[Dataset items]
====

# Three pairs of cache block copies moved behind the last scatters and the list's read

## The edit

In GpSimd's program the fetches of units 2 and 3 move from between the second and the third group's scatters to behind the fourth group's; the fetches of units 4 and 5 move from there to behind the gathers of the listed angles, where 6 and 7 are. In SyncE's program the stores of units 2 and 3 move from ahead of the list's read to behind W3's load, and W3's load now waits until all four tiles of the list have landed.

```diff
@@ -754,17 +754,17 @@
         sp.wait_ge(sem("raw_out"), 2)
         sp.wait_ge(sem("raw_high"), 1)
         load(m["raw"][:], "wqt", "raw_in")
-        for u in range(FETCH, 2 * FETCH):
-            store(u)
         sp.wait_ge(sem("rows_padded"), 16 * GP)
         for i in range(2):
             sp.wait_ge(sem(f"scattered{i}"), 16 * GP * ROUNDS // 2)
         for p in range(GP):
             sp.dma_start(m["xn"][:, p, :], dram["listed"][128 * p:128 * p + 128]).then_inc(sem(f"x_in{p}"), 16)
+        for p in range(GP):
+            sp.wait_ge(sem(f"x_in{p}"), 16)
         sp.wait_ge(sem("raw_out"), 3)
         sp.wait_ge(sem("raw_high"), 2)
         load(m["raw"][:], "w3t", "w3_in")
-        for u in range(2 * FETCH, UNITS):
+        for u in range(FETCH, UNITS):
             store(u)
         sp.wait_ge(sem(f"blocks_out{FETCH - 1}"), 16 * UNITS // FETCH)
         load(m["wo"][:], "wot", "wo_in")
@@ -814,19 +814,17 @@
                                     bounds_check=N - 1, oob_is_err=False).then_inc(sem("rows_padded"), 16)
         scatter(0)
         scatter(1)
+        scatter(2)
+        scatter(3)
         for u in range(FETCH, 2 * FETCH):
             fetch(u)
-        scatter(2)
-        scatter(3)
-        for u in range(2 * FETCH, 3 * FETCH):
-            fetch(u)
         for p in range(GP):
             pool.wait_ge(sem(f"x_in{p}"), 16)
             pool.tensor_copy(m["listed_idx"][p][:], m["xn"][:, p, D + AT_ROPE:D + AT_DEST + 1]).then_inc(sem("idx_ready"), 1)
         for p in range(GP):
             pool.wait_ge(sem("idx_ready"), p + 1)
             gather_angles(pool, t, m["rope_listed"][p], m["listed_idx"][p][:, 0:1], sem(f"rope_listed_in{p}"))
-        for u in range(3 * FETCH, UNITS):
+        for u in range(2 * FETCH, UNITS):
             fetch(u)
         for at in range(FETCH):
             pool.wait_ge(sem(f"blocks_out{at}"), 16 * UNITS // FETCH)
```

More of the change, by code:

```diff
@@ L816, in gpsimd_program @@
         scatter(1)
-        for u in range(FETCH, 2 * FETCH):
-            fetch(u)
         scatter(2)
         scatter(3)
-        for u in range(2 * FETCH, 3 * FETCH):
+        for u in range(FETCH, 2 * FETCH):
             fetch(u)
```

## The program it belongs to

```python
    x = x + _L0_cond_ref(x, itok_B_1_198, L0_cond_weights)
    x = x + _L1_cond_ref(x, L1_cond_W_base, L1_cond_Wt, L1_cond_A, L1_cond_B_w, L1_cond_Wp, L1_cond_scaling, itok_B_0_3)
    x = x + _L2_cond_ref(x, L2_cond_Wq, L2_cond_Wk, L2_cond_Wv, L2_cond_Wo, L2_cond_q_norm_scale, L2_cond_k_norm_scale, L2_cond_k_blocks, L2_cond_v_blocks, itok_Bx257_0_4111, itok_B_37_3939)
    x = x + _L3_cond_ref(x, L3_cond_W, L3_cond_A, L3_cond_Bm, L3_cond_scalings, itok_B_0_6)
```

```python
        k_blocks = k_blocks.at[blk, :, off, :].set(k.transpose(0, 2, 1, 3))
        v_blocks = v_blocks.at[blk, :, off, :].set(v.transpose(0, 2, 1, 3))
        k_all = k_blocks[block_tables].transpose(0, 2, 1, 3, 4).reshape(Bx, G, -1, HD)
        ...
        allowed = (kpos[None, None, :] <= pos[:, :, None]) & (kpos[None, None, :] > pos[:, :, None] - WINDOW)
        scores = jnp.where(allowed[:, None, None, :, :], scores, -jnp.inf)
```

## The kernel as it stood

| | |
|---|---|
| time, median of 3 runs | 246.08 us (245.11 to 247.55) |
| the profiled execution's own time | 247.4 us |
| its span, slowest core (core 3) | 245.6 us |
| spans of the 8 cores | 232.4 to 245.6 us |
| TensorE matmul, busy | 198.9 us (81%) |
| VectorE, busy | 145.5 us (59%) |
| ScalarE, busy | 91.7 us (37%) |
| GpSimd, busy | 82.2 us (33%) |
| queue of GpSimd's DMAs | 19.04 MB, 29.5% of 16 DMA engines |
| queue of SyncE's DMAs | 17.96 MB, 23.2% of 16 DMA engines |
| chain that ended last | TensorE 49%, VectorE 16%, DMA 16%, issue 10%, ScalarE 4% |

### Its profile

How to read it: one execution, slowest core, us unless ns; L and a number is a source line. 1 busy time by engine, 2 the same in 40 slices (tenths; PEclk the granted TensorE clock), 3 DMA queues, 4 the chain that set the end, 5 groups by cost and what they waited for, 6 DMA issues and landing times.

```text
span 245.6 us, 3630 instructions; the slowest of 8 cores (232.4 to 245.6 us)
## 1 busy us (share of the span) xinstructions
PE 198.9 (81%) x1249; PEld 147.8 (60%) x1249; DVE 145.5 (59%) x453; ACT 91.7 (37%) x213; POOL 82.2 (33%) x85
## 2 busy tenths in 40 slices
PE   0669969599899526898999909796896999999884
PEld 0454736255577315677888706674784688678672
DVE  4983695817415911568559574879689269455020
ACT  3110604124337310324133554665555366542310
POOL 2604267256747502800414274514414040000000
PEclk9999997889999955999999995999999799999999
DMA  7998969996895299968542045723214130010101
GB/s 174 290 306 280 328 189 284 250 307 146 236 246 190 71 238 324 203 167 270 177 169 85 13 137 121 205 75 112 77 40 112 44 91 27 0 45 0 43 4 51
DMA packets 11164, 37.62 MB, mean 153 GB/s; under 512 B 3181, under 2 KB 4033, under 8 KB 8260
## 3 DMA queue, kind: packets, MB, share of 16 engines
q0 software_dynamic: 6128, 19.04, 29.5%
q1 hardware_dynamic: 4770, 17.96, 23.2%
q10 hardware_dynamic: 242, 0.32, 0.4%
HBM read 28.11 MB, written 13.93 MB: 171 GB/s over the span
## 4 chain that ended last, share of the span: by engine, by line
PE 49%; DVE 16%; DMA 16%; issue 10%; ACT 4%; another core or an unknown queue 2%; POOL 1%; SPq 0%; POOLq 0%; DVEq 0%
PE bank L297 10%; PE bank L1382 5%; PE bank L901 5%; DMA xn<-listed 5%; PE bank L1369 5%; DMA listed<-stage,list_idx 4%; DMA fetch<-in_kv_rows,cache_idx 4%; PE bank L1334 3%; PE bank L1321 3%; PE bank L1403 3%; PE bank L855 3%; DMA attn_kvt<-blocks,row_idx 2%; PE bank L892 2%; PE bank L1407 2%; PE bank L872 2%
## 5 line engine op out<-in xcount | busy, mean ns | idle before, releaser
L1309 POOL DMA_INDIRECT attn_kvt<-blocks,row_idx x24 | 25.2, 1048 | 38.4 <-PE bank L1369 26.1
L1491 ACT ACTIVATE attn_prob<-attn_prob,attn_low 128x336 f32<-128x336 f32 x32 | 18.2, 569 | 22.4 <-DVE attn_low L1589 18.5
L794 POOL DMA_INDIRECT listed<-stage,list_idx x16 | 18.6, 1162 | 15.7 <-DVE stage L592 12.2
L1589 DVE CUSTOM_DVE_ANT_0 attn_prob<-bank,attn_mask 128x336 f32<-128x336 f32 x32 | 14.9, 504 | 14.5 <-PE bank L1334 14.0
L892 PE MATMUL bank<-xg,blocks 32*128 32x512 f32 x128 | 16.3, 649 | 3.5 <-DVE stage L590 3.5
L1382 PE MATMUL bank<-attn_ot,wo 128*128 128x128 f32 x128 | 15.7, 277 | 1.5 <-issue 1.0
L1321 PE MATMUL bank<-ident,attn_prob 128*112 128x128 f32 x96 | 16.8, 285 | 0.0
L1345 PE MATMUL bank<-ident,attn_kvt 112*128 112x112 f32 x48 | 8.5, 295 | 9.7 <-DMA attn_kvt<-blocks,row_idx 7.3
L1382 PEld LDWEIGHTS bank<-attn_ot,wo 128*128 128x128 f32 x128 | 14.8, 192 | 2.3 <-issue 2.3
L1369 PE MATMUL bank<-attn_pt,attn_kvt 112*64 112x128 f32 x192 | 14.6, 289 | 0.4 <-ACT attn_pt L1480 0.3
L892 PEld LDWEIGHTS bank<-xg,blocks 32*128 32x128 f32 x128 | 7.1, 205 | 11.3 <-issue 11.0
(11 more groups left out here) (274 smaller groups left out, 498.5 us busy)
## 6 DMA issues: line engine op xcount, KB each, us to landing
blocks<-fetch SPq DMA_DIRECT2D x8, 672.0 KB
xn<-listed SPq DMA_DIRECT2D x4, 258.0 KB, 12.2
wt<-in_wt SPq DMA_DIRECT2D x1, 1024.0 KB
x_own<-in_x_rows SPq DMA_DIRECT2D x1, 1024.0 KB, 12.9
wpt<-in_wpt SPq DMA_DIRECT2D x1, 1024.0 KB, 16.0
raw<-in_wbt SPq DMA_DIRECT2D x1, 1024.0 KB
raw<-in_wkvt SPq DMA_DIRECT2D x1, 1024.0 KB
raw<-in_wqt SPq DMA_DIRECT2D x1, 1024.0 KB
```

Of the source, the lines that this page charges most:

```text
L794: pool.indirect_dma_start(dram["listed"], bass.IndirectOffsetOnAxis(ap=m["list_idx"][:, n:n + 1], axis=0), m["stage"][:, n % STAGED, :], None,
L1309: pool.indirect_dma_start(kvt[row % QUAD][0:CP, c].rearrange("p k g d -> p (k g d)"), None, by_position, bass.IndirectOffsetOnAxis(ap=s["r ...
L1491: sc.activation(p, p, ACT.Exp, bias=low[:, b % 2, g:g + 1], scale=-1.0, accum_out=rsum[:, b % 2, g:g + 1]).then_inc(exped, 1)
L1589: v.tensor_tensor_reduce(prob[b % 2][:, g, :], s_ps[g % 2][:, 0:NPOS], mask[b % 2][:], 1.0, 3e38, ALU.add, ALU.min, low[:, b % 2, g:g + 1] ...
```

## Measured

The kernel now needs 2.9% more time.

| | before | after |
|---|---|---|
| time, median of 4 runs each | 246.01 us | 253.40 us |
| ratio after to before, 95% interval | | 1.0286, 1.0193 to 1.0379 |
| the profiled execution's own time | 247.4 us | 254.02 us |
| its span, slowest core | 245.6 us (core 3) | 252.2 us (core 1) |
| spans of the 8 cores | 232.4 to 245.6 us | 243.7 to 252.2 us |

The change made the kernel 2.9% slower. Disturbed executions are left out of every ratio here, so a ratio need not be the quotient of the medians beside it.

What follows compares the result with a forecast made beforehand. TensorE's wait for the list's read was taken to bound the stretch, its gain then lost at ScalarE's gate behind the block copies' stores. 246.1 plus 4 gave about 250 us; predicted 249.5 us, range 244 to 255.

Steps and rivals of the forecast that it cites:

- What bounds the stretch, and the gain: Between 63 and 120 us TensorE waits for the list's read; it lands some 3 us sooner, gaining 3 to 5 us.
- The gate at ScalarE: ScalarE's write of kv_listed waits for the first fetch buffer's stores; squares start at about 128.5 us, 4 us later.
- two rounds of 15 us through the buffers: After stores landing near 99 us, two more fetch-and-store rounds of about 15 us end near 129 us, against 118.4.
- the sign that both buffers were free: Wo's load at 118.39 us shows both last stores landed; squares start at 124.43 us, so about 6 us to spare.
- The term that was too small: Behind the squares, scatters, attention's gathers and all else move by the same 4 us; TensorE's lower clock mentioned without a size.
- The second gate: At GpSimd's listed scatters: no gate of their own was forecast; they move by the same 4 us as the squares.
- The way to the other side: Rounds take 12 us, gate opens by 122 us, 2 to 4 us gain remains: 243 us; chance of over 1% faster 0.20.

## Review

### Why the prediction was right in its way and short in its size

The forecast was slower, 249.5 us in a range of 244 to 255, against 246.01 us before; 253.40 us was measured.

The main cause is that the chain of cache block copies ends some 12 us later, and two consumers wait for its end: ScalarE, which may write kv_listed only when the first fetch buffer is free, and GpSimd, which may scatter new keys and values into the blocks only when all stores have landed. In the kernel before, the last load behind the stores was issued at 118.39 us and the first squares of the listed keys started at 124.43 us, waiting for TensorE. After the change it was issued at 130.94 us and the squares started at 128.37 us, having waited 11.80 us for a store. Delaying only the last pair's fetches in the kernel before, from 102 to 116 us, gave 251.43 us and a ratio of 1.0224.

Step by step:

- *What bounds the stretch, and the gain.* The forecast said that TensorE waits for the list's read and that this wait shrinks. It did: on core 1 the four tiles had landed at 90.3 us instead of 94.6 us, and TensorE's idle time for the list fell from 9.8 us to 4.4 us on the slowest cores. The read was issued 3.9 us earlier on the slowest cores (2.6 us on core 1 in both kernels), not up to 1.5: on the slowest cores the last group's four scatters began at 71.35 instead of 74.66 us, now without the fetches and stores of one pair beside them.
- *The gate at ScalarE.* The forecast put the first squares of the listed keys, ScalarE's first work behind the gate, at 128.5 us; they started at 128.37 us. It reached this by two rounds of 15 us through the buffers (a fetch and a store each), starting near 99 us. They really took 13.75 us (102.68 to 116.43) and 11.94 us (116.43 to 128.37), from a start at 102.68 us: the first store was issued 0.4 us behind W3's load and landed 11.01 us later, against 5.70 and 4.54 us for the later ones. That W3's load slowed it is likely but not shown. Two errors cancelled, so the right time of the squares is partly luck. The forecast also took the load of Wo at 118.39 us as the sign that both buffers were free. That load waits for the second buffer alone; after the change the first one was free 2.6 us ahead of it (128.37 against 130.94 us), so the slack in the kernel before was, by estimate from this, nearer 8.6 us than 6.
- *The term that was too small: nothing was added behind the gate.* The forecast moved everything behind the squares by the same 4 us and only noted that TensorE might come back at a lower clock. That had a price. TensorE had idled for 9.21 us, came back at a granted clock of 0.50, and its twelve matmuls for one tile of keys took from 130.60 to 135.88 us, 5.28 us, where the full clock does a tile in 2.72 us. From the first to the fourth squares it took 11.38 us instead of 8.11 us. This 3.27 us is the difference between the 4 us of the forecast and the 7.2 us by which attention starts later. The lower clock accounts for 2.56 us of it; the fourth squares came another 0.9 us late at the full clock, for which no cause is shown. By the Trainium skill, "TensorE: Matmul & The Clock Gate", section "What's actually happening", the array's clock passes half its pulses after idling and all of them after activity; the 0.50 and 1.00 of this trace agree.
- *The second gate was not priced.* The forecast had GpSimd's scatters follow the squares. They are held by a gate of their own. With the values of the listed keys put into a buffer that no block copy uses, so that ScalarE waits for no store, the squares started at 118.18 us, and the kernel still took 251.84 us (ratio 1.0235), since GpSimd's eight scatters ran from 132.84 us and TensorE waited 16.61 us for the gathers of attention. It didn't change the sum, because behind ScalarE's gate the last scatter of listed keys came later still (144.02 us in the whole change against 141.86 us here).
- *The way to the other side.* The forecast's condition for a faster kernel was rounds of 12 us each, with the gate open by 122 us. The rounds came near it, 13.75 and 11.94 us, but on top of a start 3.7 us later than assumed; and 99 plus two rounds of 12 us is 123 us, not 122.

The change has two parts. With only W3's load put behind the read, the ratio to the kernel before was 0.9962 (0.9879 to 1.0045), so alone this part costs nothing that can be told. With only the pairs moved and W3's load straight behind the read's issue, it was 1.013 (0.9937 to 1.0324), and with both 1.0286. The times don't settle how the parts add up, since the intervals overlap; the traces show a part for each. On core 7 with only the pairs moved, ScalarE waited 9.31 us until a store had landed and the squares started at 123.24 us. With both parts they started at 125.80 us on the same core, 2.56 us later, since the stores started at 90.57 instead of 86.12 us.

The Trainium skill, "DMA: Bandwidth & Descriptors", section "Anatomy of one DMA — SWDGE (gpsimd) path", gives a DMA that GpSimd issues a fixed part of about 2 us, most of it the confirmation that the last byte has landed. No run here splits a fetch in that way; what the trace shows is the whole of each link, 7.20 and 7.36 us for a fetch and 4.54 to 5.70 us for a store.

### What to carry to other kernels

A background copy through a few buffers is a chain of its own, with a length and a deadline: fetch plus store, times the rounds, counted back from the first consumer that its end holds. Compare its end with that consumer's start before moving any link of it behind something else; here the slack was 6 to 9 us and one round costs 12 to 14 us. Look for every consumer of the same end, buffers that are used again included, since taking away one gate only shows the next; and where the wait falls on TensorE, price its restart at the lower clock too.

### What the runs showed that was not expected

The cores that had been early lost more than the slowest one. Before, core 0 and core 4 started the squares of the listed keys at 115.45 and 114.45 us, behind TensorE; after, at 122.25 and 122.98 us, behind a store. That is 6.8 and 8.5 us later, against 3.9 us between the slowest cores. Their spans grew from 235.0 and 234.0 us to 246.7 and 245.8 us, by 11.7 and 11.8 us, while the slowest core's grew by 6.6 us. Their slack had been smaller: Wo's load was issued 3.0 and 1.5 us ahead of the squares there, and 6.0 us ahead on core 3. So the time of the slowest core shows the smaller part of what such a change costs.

====

> [Work instruction]:
Only those lines of the entries above that run from the line containing "253.40 us |" to the line containing "- The way to", both included, should be transcribed exactly.

> [Exercise response]:
| time, median of 4 runs each | 246.01 us | 253.40 us |
| ratio after to before, 95% interval | | 1.0286, 1.0193 to 1.0379 |
| the profiled execution's own time | 247.4 us | 254.02 us |
| its span, slowest core | 245.6 us (core 3) | 252.2 us (core 1) |
| spans of the 8 cores | 232.4 to 245.6 us | 243.7 to 252.2 us |

The change made the kernel 2.9% slower. Disturbed executions are left out of every ratio here, so a ratio need not be the quotient of the medians beside it.

What follows compares the result with a forecast made beforehand. TensorE's wait for the list's read was taken to bound the stretch, its gain then lost at ScalarE's gate behind the block copies' stores. 246.1 plus 4 gave about 250 us; predicted 249.5 us, range 244 to 255.

Steps and rivals of the forecast that it cites:

- What bounds the stretch, and the gain: Between 63 and 120 us TensorE waits for the list's read; it lands some 3 us sooner, gaining 3 to 5 us.
- The gate at ScalarE: ScalarE's write of kv_listed waits for the first fetch buffer's stores; squares start at about 128.5 us, 4 us later.
- two rounds of 15 us through the buffers: After stores landing near 99 us, two more fetch-and-store rounds of about 15 us end near 129 us, against 118.4.
- the sign that both buffers were free: Wo's load at 118.39 us shows both last stores landed; squares start at 124.43 us, so about 6 us to spare.
- The term that was too small: Behind the squares, scatters, attention's gathers and all else move by the same 4 us; TensorE's lower clock mentioned without a size.
- The second gate: At GpSimd's listed scatters: no gate of their own was forecast; they move by the same 4 us as the squares.
- The way to the other side: Rounds take 12 us, gate opens by 122 us, 2 to 4 us gain remains: 243 us; chance of over 1% faster 0.20.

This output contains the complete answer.